Mease PJ, Gladman DD, Davenport EK, Zhou X, Guerette B, Teng L, Kaura S, Nash P. Improvements in work productivity with up to 104 weeks of apremilast monotherapy: results from a phase 3b, randomized, controlled study in biologic-naive subjects with active psoriatic arthritis. Poster presented at the 2017 ACR/ARHP Annual Meeting; November 5, 2017. San Diego, CA.

BACKGROUND/PURPOSE: Patients with active psoriatic arthritis (PsA) may experience disease manifestations across multiple domains, as well as impaired functioning in daily activities at home and at work.
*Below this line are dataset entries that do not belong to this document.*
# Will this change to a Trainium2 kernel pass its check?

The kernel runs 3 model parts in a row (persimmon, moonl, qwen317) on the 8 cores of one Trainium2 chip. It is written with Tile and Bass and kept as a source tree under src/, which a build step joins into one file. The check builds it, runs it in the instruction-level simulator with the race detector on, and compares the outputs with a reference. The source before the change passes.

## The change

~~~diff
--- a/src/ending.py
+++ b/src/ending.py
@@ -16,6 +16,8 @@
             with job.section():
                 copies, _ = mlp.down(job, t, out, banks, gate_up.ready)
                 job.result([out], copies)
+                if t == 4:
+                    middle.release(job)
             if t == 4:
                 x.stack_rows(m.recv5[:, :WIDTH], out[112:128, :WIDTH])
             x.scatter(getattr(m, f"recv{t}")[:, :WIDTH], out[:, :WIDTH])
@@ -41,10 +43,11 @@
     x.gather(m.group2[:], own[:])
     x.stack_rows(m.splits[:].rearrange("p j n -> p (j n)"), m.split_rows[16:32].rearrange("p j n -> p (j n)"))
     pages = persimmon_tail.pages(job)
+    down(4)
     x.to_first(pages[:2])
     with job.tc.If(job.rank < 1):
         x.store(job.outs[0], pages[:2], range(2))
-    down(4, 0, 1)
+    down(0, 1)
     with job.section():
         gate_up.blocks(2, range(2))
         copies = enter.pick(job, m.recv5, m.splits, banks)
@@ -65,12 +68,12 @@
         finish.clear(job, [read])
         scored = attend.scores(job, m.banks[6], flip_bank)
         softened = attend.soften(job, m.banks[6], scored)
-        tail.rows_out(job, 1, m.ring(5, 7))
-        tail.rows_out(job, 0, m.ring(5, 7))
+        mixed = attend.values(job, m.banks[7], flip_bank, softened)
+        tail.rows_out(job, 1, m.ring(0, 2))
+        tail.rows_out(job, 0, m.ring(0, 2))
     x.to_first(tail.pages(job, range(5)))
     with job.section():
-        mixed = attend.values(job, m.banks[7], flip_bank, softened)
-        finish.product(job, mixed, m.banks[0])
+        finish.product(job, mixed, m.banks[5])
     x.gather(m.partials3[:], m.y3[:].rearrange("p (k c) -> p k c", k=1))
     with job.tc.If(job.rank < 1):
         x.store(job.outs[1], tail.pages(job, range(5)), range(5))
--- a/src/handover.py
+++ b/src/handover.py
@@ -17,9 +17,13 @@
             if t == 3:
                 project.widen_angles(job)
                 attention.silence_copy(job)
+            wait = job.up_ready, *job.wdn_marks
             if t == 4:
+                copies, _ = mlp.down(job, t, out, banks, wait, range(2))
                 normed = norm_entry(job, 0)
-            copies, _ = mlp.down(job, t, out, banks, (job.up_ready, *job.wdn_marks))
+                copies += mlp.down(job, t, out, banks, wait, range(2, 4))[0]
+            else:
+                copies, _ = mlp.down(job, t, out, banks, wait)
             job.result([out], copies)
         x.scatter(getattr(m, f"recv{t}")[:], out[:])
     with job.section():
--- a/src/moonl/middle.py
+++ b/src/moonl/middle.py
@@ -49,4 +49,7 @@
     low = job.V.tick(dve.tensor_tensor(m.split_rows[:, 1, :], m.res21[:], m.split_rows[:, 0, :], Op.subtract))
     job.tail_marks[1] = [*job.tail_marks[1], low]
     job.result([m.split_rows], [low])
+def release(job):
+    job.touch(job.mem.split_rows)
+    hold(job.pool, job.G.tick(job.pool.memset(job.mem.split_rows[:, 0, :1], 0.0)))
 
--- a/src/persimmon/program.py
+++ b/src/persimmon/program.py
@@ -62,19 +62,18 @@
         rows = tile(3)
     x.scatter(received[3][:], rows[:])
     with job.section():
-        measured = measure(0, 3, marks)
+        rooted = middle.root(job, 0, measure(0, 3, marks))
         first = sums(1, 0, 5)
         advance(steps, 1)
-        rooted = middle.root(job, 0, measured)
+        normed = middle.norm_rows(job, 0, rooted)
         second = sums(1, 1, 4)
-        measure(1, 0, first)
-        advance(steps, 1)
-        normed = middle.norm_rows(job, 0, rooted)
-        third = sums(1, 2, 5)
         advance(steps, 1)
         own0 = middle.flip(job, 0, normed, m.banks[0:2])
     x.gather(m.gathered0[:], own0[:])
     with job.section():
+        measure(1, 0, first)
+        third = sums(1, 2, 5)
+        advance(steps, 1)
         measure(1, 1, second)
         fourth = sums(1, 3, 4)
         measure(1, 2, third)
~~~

ACTIVE, a phase 3b study, is evaluating the efficacy of apremilast (APR) monotherapy in biologic-naïve subjects with PsA who may have had exposure to 1 prior conventional disease-modifying anti-rheumatic drug. The ACTIVE work productivity findings through Week 104 are reported.

METHODS: Subjects were randomized (1:1) to receive APR 30 mg BID or placebo. Subjects who did not improve at least 10% in both swollen and tender joint counts at Week 16 were eligible for early escape. At Week 24, all remaining placebo subjects were switched to APR. Work productivity and activity impairment were assessed at baseline and Week 16 using the 6-item, self-administered Work Productivity and Activity Impairment Questionnaire: Psoriatic Arthritis (WPAI:PsA). The WPAI:PsA includes 4 subscale scores: Absenteeism, Presenteeism, Work Productivity Loss, and Activity Impairment; subscale scores each range from 0% to 100%, with higher scores indicating greater impairment. Work-related subscales were evaluated only among employed subjects, while activity impairment was evaluated among all subjects, regardless of employment. Correlations were examined at Week 16 between WPAI:PsA subscale scores and selected 36-item Short-Form Health Survey version 2 (SF-36v2) domain scores (i.e., Physical Functioning [PF], Bodily Pain [Pain], and Vitality [VIT]). Improvement in work productivity was assessed through Week 104.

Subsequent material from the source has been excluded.